Unremitting pro-inflammatory T-cell phenotypes, and macrophage activity, following paediatric burn injury.

Objectives: The aim of this study was to characterise the dynamic immune profile of paediatric burn patients for up to 18 months post-burn.
Methods: Flow cytometry was used to measure 25 cell markers, chemokines and cytokines which reflected both pro-inflammatory and anti-inflammatory immune profiles. Peripheral blood mononuclear cells from 6 paediatric burn patients who had returned for repeated burn and scar treatments for > 4 timepoints within 12 months post-burn were compared to four age-matched healthy controls.
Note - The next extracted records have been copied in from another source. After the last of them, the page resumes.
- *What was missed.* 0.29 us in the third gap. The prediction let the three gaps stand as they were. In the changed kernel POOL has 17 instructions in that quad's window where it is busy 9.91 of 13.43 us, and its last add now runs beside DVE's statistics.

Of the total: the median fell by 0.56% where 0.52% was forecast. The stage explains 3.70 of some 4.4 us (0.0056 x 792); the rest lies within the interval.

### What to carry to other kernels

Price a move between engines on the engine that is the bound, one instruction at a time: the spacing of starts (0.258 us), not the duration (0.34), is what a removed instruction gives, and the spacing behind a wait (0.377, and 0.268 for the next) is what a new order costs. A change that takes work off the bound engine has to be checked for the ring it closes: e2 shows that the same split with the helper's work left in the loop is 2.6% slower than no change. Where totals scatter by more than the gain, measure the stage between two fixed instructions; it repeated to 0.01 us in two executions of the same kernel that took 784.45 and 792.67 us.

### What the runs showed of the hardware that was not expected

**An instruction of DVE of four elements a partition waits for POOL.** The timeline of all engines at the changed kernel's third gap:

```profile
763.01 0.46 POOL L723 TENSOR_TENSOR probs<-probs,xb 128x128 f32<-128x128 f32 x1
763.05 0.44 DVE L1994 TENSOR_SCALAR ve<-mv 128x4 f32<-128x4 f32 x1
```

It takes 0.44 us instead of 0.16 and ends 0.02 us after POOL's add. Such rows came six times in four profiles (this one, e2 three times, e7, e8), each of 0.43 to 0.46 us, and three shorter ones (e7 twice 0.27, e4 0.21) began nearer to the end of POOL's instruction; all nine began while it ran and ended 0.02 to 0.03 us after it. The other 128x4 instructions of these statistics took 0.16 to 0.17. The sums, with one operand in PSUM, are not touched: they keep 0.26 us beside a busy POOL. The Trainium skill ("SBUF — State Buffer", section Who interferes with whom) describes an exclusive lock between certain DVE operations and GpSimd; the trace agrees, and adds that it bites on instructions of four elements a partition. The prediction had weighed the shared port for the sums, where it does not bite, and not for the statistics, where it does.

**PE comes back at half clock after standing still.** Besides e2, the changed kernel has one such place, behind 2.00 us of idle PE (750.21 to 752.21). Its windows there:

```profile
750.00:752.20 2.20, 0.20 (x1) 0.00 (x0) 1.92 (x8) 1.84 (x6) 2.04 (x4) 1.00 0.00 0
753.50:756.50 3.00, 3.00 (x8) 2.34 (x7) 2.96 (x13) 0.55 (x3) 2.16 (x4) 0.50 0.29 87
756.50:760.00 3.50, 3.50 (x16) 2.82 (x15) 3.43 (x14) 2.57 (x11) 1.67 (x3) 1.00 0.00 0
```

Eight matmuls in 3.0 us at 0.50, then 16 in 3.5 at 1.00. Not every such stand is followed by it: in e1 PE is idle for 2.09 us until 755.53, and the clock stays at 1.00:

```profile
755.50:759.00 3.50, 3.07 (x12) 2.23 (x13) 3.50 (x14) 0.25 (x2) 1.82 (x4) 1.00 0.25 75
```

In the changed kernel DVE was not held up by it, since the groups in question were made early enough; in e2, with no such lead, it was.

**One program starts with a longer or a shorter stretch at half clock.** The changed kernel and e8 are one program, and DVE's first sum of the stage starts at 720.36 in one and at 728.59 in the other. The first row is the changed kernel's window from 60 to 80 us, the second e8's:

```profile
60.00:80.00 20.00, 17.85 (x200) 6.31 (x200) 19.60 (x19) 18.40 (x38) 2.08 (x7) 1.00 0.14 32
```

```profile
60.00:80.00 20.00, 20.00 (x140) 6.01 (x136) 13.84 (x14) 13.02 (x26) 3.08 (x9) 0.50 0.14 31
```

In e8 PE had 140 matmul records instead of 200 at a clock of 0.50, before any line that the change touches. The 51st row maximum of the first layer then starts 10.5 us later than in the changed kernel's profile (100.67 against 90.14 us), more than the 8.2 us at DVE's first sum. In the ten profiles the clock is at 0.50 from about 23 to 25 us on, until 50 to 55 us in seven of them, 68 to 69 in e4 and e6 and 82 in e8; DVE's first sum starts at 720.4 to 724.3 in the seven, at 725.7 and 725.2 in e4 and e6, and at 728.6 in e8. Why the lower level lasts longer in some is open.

Results: While overall proportions of T cells, NK cells and macrophages remained relatively constant, over time percentages of these immune cells differentiated into effector and proinflammatory cell phenotypes including Th17 and activated γδ T cells. Circulating proportions of γδ T cells increased their expression of pro-inflammatory mediators throughout the burn recovery, with a 3-6 fold increase of IL-17 at 1-3 weeks, and NFκβ 9-18 months post-burn. T-regulatory cell plasticity was also observed, and Treg phenotype proportions changed from systemically reduced skin-homing T-regs (CCR4 ⁺ ) and increased inflammatory (CCR6 ⁺ ) at 1-month post-burn, to double-positive cell types (CCR4 ⁺ CCR6 ⁺ ) elevated in circulation for 18 months post-burn. Furthermore, Tregs were observed to proportionally express less IL-10 but increased TNF-α over 18 months.
Conclusion: Overall, these results indicate the circulating percentages of immune cells do not increase or decrease over time post-burn, instead they become highly specialised, inflammatory and skin-homing. In this patient population, these changes persisted for at least 18 months post-burn, this 'immune distraction' may limit the ability of immune cells to prioritise other threats post-burn, such as respiratory infections.
Competing Interests: The authors have no conflicts of interest to declare.
(© 2024 The Authors. Clinical & Translational Immunology published by John Wiley & Sons Australia, Ltd on behalf of Australian and New Zealand Society for Immunology, Inc.)